> _TASK STATEMENT_: Copy each record exactly, word for word.

(SUPPLIED DATA)

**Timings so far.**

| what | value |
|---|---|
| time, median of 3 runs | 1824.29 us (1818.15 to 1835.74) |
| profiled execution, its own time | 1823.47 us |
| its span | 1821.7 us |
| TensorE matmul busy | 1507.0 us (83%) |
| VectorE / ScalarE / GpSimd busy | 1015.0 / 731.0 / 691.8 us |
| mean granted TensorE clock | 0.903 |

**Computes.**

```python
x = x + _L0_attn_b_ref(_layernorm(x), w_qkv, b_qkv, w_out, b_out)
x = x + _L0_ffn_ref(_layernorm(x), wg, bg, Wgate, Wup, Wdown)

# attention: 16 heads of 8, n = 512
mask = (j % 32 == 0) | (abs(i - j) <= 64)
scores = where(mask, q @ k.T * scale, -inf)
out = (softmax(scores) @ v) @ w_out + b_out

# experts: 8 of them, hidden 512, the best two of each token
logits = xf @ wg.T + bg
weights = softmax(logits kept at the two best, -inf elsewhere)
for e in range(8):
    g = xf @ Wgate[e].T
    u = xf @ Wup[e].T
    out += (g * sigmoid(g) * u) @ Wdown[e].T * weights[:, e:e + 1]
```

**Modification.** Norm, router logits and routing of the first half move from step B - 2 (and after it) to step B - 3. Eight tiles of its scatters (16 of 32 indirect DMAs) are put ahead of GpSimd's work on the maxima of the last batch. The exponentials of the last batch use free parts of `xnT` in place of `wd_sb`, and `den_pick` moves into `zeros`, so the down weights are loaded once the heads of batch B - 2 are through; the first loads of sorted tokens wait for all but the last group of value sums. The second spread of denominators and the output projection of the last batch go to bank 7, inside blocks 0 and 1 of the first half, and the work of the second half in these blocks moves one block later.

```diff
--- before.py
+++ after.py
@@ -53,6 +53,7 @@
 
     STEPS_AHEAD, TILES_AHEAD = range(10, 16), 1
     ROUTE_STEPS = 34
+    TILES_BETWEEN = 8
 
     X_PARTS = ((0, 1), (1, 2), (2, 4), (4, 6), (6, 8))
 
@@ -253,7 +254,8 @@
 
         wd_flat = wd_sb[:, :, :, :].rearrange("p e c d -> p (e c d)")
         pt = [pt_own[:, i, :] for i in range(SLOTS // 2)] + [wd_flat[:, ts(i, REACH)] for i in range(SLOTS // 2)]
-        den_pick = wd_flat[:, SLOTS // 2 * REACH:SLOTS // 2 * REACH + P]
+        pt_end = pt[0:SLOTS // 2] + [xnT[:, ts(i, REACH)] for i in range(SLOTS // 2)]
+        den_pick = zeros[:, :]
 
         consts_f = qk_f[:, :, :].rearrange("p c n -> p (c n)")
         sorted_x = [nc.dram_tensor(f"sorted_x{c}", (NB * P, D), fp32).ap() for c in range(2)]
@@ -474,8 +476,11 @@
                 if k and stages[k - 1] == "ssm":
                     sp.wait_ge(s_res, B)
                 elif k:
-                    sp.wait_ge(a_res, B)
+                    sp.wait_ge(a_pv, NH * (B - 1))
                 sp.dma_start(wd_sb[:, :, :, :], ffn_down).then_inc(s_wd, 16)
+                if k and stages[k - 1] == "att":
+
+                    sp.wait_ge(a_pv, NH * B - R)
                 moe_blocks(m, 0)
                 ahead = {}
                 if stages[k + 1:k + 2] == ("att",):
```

(End SUPPLIED DATA)

> _RESULT FOR THIS EXERCISE_:
**Timings so far.**

| what | value |
|---|---|
| time, median of 3 runs | 1824.29 us (1818.15 to 1835.74) |
| profiled execution, its own time | 1823.47 us |
| its span | 1821.7 us |
| TensorE matmul busy | 1507.0 us (83%) |
| VectorE / ScalarE / GpSimd busy | 1015.0 / 731.0 / 691.8 us |
| mean granted TensorE clock | 0.903 |

**Computes.**

```python
x = x + _L0_attn_b_ref(_layernorm(x), w_qkv, b_qkv, w_out, b_out)
x = x + _L0_ffn_ref(_layernorm(x), wg, bg, Wgate, Wup, Wdown)

# attention: 16 heads of 8, n = 512
mask = (j % 32 == 0) | (abs(i - j) <= 64)
scores = where(mask, q @ k.T * scale, -inf)
out = (softmax(scores) @ v) @ w_out + b_out

# experts: 8 of them, hidden 512, the best two of each token
logits = xf @ wg.T + bg
weights = softmax(logits kept at the two best, -inf elsewhere)
for e in range(8):
    g = xf @ Wgate[e].T
    u = xf @ Wup[e].T
    out += (g * sigmoid(g) * u) @ Wdown[e].T * weights[:, e:e + 1]
```

**Modification.** Norm, router logits and routing of the first half move from step B - 2 (and after it) to step B - 3. Eight tiles of its scatters (16 of 32 indirect DMAs) are put ahead of GpSimd's work on the maxima of the last batch. The exponentials of the last batch use free parts of `xnT` in place of `wd_sb`, and `den_pick` moves into `zeros`, so the down weights are loaded once the heads of batch B - 2 are through; the first loads of sorted tokens wait for all but the last group of value sums. The second spread of denominators and the output projection of the last batch go to bank 7, inside blocks 0 and 1 of the first half, and the work of the second half in these blocks moves one block later.

```diff
--- before.py
+++ after.py
@@ -53,6 +53,7 @@
 
     STEPS_AHEAD, TILES_AHEAD = range(10, 16), 1
     ROUTE_STEPS = 34
+    TILES_BETWEEN = 8
 
     X_PARTS = ((0, 1), (1, 2), (2, 4), (4, 6), (6, 8))
 
@@ -253,7 +254,8 @@
 
         wd_flat = wd_sb[:, :, :, :].rearrange("p e c d -> p (e c d)")
         pt = [pt_own[:, i, :] for i in range(SLOTS // 2)] + [wd_flat[:, ts(i, REACH)] for i in range(SLOTS // 2)]
-        den_pick = wd_flat[:, SLOTS // 2 * REACH:SLOTS // 2 * REACH + P]
+        pt_end = pt[0:SLOTS // 2] + [xnT[:, ts(i, REACH)] for i in range(SLOTS // 2)]
+        den_pick = zeros[:, :]
 
         consts_f = qk_f[:, :, :].rearrange("p c n -> p (c n)")
         sorted_x = [nc.dram_tensor(f"sorted_x{c}", (NB * P, D), fp32).ap() for c in range(2)]
@@ -474,8 +476,11 @@
                 if k and stages[k - 1] == "ssm":
                     sp.wait_ge(s_res, B)
                 elif k:
-                    sp.wait_ge(a_res, B)
+                    sp.wait_ge(a_pv, NH * (B - 1))
                 sp.dma_start(wd_sb[:, :, :, :], ffn_down).then_inc(s_wd, 16)
+                if k and stages[k - 1] == "att":
+
+                    sp.wait_ge(a_pv, NH * B - R)
                 moe_blocks(m, 0)
                 ahead = {}
                 if stages[k + 1:k + 2] == ("att",):
```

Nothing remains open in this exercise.